- **WHAT YOU SHOULD DO**
Among the lines below, a stretch begins at the one with "-866,8 +878,7 @@" and ends at the one with "op0=ALU.mult, op1=ALU.add).then_inc(d_x2, 1)". Repeat that stretch exactly, ends included.

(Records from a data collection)
---
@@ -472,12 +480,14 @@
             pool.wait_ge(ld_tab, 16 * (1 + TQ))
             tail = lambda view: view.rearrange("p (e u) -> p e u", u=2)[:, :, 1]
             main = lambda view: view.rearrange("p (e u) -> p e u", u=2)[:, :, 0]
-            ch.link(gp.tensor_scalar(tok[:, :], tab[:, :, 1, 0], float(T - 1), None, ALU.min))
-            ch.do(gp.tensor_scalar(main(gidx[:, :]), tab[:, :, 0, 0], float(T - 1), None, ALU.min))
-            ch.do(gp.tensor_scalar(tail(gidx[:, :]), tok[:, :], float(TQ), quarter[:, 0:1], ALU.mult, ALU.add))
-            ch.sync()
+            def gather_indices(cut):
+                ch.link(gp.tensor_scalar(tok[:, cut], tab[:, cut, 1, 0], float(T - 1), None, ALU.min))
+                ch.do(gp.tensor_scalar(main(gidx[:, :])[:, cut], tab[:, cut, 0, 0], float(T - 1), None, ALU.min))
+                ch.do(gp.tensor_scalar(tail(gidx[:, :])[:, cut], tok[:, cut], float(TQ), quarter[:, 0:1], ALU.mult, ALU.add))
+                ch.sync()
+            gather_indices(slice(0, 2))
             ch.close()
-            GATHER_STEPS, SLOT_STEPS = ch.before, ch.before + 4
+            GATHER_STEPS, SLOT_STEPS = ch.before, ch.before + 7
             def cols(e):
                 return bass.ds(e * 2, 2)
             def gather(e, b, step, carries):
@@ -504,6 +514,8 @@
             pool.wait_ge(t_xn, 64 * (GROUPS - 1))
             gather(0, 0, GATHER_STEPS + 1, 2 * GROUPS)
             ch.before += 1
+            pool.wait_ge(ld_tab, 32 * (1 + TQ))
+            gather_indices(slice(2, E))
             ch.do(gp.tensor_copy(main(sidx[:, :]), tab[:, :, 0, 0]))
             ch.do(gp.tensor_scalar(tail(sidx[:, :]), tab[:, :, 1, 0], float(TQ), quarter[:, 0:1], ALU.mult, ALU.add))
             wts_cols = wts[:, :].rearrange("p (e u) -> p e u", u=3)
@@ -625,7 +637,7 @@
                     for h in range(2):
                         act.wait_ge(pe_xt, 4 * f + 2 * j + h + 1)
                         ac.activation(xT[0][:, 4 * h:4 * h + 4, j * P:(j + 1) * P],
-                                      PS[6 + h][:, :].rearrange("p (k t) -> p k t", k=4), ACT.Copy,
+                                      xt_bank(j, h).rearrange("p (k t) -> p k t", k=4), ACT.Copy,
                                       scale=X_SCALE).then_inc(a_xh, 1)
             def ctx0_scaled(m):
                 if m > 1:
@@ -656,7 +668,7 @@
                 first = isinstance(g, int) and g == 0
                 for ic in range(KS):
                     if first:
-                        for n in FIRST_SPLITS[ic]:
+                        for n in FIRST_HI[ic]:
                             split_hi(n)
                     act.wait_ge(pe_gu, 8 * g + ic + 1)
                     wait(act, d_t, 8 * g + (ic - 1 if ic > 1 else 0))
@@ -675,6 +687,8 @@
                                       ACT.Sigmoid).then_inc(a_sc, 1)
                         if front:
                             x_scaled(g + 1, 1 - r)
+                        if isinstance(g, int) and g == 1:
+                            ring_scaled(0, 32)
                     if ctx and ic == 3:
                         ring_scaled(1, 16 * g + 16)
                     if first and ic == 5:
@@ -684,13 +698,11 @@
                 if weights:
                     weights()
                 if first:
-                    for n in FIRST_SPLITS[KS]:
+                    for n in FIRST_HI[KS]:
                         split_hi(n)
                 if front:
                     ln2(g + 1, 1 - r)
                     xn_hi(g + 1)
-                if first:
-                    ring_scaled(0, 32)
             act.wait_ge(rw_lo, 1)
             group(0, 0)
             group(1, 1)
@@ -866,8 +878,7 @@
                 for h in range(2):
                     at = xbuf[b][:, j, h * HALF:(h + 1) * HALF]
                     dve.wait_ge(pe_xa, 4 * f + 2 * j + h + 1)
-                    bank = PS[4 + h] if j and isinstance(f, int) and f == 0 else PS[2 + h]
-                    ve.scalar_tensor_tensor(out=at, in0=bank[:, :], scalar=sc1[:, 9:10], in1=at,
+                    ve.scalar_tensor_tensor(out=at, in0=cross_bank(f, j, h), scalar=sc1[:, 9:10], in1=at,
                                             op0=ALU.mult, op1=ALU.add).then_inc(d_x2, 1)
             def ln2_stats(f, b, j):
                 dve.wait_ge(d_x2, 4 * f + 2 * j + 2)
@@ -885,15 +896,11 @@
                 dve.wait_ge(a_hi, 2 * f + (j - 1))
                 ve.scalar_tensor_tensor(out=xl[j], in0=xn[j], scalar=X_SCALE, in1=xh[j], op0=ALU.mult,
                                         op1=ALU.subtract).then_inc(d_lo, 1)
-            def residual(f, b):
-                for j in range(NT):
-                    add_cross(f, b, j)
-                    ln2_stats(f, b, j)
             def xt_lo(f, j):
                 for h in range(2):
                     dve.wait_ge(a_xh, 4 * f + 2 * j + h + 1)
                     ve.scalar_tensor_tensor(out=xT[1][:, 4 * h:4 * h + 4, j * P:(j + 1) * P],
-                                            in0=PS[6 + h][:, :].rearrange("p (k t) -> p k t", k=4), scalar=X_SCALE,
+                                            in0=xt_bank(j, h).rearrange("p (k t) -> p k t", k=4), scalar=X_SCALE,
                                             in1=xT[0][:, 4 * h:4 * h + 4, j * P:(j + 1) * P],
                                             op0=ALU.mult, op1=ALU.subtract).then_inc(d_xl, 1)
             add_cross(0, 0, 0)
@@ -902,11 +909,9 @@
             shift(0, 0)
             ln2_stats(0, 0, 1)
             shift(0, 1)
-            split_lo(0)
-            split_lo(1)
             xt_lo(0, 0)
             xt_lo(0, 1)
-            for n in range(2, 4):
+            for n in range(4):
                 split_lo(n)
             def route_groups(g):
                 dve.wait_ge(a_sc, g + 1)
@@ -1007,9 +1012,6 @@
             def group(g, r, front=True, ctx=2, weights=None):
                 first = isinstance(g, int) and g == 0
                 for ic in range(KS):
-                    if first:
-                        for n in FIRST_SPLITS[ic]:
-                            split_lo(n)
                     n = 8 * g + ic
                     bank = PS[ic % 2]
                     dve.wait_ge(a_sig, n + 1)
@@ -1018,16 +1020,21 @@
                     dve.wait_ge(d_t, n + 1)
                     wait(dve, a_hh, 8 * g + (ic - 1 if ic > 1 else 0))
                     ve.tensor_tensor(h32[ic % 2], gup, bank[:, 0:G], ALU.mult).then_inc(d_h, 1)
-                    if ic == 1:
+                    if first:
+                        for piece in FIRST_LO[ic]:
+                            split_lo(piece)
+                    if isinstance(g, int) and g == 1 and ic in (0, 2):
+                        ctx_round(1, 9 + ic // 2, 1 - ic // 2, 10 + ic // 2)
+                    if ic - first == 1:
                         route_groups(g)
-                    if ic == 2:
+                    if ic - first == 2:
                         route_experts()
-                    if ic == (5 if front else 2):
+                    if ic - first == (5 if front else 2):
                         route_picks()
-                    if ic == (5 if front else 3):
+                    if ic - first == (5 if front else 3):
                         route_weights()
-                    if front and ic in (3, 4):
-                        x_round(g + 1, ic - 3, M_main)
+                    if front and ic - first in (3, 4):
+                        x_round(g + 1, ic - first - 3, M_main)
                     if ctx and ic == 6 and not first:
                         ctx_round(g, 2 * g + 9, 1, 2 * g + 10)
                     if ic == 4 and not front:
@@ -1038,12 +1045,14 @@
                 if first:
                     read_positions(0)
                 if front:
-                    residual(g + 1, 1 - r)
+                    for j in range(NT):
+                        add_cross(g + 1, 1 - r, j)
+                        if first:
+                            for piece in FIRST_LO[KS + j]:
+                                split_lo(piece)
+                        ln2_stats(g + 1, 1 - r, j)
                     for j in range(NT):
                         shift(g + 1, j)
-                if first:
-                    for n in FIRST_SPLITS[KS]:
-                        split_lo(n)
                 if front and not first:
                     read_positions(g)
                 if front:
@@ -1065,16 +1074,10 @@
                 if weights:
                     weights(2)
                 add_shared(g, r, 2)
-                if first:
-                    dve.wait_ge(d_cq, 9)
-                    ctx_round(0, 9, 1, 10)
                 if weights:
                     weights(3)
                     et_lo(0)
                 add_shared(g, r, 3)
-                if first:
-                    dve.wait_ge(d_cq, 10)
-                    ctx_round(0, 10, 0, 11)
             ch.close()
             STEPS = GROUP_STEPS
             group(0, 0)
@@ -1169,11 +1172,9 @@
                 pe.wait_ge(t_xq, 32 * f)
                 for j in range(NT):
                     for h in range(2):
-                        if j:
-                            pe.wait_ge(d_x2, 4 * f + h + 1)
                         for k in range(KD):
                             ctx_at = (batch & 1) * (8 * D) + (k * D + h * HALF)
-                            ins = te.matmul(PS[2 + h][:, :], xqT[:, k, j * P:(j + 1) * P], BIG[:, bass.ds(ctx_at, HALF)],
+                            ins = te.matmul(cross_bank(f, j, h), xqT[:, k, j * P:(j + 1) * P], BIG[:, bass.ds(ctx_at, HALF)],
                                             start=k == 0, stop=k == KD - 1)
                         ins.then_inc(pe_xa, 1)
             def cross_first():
---
- **ANSWER SECTION**
@@ -866,8 +878,7 @@
                 for h in range(2):
                     at = xbuf[b][:, j, h * HALF:(h + 1) * HALF]
                     dve.wait_ge(pe_xa, 4 * f + 2 * j + h + 1)
-                    bank = PS[4 + h] if j and isinstance(f, int) and f == 0 else PS[2 + h]
-                    ve.scalar_tensor_tensor(out=at, in0=bank[:, :], scalar=sc1[:, 9:10], in1=at,
+                    ve.scalar_tensor_tensor(out=at, in0=cross_bank(f, j, h), scalar=sc1[:, 9:10], in1=at,
                                             op0=ALU.mult, op1=ALU.add).then_inc(d_x2, 1)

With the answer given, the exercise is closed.